Basic Anatomy and Physiology of the Human Brain This chapter contains some basic background on the anatomy and physiology of the human brain relevant to this project. The final section focuses on the neonatal brain and some common pathologies. 2.1 Anatomy of the head The human nervous system consists of the central nervous system (CNS) and peripheral nervous system (PNS). The former consists of the brain and spinal cord, while the latter composes the nerves extending to and from the brain and spinal cord. The primary functions of the nervous system are to monitor, integrate (process) and respond to information inside and outside the body. The brain consists of soft, delicate, non-replaceable neural tissue. It is supported and protected by the surrounding skin, skull, meninges and cerebrospinal fluid. Skin The skin constitutes a protective barrier against physical damage of underlying tissues, invasion of hazardous chemical and bacterial substances and, through the activity of its sweat glands and blood vessels, it helps to maintain the body at a constant temperature. Together with the sweat and oil glands, hairs and nails it forms a set of organs called the integumentary system. Figure 21 shows a cross-section of the skin and underlying subcutaneous tissue. The skin consists of an outer, protective layer, the epidermis and an inner layer, the dermis. While the top layer of the epidermis, the stratum corneum, consists of dead cells, the dermis is composed of vascularised fibrous connective tissue. The subcutaneous tissue, located underneath the skin, is primarily composed of adipose tissue (fat). Skull Depending on their shape, bones are classified as long, short, flat or irregular. Bones of different types contain different proportions of the two types of osseous tissue: compact and

spongy bone.
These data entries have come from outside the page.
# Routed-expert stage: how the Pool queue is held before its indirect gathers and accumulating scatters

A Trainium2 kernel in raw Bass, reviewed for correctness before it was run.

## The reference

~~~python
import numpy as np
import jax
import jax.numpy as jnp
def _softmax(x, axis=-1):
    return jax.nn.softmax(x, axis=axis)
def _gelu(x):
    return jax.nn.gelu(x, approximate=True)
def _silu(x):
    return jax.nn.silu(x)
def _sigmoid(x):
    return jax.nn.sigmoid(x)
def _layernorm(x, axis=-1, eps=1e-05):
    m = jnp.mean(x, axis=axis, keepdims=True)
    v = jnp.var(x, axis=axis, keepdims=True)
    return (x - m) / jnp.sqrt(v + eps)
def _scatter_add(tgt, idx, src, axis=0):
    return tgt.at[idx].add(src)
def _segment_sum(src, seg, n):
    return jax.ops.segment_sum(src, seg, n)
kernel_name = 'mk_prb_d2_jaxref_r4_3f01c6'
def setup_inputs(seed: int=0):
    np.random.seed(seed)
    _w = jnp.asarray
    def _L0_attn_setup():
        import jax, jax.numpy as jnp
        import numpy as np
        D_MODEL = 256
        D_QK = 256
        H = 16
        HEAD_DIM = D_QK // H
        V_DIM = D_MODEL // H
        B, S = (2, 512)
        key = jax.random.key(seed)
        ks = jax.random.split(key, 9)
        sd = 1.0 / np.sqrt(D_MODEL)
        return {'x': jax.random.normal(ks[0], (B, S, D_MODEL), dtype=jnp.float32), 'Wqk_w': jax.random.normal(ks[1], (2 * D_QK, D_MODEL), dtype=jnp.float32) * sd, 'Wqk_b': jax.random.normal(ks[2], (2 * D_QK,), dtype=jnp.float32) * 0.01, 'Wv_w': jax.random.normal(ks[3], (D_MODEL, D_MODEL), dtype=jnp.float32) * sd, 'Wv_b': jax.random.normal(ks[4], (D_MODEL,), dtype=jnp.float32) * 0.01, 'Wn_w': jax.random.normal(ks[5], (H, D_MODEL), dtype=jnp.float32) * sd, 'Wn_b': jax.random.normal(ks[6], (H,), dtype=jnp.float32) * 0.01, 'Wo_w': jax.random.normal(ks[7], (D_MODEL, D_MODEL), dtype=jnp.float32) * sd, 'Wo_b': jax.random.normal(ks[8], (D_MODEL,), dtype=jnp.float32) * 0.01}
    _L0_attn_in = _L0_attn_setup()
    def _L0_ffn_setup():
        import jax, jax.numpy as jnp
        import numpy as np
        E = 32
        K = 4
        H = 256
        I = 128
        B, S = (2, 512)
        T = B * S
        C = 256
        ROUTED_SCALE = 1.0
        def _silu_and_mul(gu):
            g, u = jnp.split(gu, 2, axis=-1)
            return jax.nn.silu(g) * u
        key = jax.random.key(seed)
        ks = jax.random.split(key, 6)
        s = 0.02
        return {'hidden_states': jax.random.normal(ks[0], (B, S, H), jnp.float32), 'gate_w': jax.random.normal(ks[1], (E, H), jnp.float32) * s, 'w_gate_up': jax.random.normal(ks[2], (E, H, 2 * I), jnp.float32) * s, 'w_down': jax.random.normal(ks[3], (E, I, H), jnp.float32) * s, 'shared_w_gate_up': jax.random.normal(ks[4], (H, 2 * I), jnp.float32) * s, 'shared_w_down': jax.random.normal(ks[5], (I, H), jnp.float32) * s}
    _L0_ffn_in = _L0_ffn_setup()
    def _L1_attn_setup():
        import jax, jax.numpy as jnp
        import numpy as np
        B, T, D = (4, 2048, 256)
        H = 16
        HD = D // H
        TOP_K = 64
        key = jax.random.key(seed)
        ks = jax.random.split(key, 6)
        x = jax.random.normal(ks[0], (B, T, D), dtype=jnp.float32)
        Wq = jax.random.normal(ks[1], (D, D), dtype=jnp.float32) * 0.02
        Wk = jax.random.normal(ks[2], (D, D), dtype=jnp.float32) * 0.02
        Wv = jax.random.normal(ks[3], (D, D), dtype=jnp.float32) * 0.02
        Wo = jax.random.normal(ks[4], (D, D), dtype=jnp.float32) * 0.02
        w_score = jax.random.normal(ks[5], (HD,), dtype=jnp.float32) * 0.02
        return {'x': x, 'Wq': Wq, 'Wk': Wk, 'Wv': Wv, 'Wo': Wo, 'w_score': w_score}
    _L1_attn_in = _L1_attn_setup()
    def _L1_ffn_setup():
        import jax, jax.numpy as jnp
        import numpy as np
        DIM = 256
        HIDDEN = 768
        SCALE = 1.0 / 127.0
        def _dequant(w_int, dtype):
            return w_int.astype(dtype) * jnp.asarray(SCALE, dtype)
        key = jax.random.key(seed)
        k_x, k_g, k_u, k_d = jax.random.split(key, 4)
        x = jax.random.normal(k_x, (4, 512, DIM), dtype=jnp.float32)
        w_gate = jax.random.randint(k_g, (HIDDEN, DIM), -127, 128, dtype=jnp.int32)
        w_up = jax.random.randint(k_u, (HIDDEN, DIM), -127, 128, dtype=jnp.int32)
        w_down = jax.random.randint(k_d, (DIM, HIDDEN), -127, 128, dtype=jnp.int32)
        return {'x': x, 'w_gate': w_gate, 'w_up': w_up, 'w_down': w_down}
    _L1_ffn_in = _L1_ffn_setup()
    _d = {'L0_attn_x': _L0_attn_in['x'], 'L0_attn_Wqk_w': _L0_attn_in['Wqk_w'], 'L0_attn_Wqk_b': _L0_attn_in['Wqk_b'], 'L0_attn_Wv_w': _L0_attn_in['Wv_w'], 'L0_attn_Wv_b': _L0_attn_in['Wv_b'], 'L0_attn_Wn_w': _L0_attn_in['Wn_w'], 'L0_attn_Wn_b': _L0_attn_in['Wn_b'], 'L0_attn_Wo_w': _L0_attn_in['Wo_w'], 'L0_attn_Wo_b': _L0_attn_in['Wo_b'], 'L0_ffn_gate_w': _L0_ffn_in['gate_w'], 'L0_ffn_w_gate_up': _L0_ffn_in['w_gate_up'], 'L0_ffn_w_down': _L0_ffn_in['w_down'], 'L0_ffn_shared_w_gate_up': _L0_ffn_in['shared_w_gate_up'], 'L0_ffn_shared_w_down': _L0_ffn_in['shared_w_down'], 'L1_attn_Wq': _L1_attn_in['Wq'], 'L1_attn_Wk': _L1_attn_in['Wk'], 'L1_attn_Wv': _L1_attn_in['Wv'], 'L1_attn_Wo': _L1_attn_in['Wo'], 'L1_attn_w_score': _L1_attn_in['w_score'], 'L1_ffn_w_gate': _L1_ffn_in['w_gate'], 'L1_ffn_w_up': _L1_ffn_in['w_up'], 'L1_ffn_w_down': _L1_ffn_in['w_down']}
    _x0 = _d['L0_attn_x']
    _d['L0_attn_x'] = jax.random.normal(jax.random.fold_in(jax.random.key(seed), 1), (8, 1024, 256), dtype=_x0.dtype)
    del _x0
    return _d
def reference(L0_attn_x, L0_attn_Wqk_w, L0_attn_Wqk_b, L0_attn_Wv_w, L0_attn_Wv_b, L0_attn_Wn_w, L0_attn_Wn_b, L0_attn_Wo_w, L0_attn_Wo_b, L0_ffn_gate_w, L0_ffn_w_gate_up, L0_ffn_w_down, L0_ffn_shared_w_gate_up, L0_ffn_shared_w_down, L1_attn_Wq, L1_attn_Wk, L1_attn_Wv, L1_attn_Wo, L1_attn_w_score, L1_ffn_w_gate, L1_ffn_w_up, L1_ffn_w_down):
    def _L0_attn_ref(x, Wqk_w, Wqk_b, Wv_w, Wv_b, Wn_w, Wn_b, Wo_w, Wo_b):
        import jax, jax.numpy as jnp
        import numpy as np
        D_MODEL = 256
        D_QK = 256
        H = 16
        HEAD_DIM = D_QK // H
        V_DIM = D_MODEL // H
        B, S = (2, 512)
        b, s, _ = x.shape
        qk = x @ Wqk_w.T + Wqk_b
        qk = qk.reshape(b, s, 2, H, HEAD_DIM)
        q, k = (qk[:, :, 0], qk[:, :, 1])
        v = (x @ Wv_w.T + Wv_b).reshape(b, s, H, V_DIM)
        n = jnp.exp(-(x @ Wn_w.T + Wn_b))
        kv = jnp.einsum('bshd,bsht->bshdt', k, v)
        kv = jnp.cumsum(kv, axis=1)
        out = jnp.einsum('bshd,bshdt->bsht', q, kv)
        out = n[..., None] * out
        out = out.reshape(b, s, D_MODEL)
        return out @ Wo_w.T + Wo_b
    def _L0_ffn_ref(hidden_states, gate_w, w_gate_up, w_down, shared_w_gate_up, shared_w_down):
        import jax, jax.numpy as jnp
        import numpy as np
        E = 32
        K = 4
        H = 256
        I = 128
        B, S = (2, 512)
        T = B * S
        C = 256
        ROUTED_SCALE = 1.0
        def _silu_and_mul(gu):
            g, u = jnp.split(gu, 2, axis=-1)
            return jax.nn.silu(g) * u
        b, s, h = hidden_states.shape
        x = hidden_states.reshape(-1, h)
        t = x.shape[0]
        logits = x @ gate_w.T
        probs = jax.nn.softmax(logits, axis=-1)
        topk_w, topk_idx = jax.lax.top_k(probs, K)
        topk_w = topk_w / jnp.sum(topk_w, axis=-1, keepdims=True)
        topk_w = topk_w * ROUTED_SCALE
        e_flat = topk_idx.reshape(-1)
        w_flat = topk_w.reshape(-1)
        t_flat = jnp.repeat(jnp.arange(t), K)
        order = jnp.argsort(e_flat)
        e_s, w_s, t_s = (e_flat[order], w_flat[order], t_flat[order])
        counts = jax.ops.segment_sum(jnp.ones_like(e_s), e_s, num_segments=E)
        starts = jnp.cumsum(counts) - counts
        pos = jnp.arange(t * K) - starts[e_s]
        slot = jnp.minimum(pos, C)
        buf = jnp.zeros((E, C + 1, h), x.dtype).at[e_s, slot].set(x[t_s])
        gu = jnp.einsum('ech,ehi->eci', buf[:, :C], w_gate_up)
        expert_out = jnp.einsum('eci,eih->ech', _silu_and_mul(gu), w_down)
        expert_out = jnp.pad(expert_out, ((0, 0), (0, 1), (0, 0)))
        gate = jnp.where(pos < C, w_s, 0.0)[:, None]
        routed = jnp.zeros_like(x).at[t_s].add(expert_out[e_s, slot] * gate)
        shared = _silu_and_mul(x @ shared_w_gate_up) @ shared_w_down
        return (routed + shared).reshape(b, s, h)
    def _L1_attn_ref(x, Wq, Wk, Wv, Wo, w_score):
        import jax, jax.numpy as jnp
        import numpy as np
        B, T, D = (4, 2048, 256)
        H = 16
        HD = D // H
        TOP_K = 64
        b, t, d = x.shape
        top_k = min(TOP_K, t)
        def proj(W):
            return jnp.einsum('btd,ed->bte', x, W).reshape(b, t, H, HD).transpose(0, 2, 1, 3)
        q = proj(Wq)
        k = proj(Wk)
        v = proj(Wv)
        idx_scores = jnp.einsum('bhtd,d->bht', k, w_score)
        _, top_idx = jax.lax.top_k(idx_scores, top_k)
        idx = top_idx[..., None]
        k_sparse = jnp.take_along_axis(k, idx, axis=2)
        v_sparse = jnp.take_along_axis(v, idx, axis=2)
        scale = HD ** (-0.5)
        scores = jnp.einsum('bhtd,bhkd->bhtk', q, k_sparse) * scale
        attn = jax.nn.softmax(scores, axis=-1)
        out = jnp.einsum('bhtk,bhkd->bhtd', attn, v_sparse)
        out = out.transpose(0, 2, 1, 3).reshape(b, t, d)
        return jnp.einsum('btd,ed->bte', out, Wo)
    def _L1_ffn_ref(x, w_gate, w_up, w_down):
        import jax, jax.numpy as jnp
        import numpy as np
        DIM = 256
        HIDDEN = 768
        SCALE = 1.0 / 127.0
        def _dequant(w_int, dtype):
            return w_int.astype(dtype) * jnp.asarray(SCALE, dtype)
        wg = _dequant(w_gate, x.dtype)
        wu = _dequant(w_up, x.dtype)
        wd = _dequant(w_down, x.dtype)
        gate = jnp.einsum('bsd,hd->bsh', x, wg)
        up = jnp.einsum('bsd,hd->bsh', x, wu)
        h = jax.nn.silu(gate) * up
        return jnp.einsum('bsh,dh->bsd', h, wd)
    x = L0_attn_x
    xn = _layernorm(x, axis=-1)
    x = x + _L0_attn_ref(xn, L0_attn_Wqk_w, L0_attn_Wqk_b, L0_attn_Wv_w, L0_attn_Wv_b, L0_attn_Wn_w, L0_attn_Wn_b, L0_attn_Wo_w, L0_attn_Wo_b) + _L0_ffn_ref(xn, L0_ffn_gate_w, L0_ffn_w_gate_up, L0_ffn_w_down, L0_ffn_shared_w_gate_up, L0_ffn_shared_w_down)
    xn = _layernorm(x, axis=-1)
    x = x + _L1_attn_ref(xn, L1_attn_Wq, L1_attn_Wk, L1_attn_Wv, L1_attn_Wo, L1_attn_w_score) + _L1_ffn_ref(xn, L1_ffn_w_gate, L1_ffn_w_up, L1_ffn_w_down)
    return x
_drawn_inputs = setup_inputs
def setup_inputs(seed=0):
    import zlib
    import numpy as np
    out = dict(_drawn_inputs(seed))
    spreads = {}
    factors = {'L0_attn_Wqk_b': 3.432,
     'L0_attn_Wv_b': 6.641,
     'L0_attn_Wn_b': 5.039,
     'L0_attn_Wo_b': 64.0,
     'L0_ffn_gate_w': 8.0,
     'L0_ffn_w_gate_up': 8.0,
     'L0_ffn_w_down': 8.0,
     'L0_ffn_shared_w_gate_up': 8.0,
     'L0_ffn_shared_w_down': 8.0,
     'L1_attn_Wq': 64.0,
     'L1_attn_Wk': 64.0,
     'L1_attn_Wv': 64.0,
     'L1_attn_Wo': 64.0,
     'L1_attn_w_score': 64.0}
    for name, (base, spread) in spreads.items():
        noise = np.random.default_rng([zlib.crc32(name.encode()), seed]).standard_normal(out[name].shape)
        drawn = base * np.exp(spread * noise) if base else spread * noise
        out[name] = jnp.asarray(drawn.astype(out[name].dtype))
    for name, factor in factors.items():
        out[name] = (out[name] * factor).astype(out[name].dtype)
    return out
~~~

While the former has a smooth structure, the latter is composed of small needle-like or flat pieces of bone called trabeculae, which form a network filled with red or yellow bone marrow. Most skull bones are flat and consist of two parallel compact bone surfaces, with a layer of spongy bone sandwiched between. The spongy bone layer of flat bones (the diplo) predominantly contains red bone marrow and hence has a high concentration of blood. The skull is a highly complex structure consisting of 22 bones altogether. These can be divided into two sets, the cranial bones (or cranium) and the facial bones. While the latter form the framework of the face, the cranial bones form the cranial cavity that encloses and protects the brain. All bones of the adult skull are firmly connected by sutures. Figure 22 shows the most important bones of the skull. The frontal bone forms the forehead and contains the frontal sinuses, which are air filled cells within the bone. Most superior and lateral aspects of the skull are formed by the parietal bones while the occipital bone forms the posterior aspects. The base of the occipital bone contains the foramen magnum, whichis a large hole allowing the inferior part of the brain to connect to the spinal cord. The remaining bones of the cranium are the temporal, sphenoid and ethmoid bones. Meninges The meninges (Figure 23) are three connective tissue membranes enclosing the brain and the spinal cord. Their functions are to protect the CNS and blood vessels, enclose the venous sinuses, retain the cerebrospinal fluid, and form partitions within the skull. The outermost meninx is the dura mater, which encloses the arachnoid mater and the innermost pia mater Cerebrospinal fluid Cerebrospinal fluid (CSF) is a watery liquid similar in composition to blood plasma. It is formed in the choroid plexuses and circulates through the ventricles into the subarachnoid space, where it is returned to the dural venous sinuses by the arachnoid villi. The prime

purpose of the CSF is to support and cushion the brain and help nourish it. Figure 24 illustrates the flow of CSF through the central nervous system.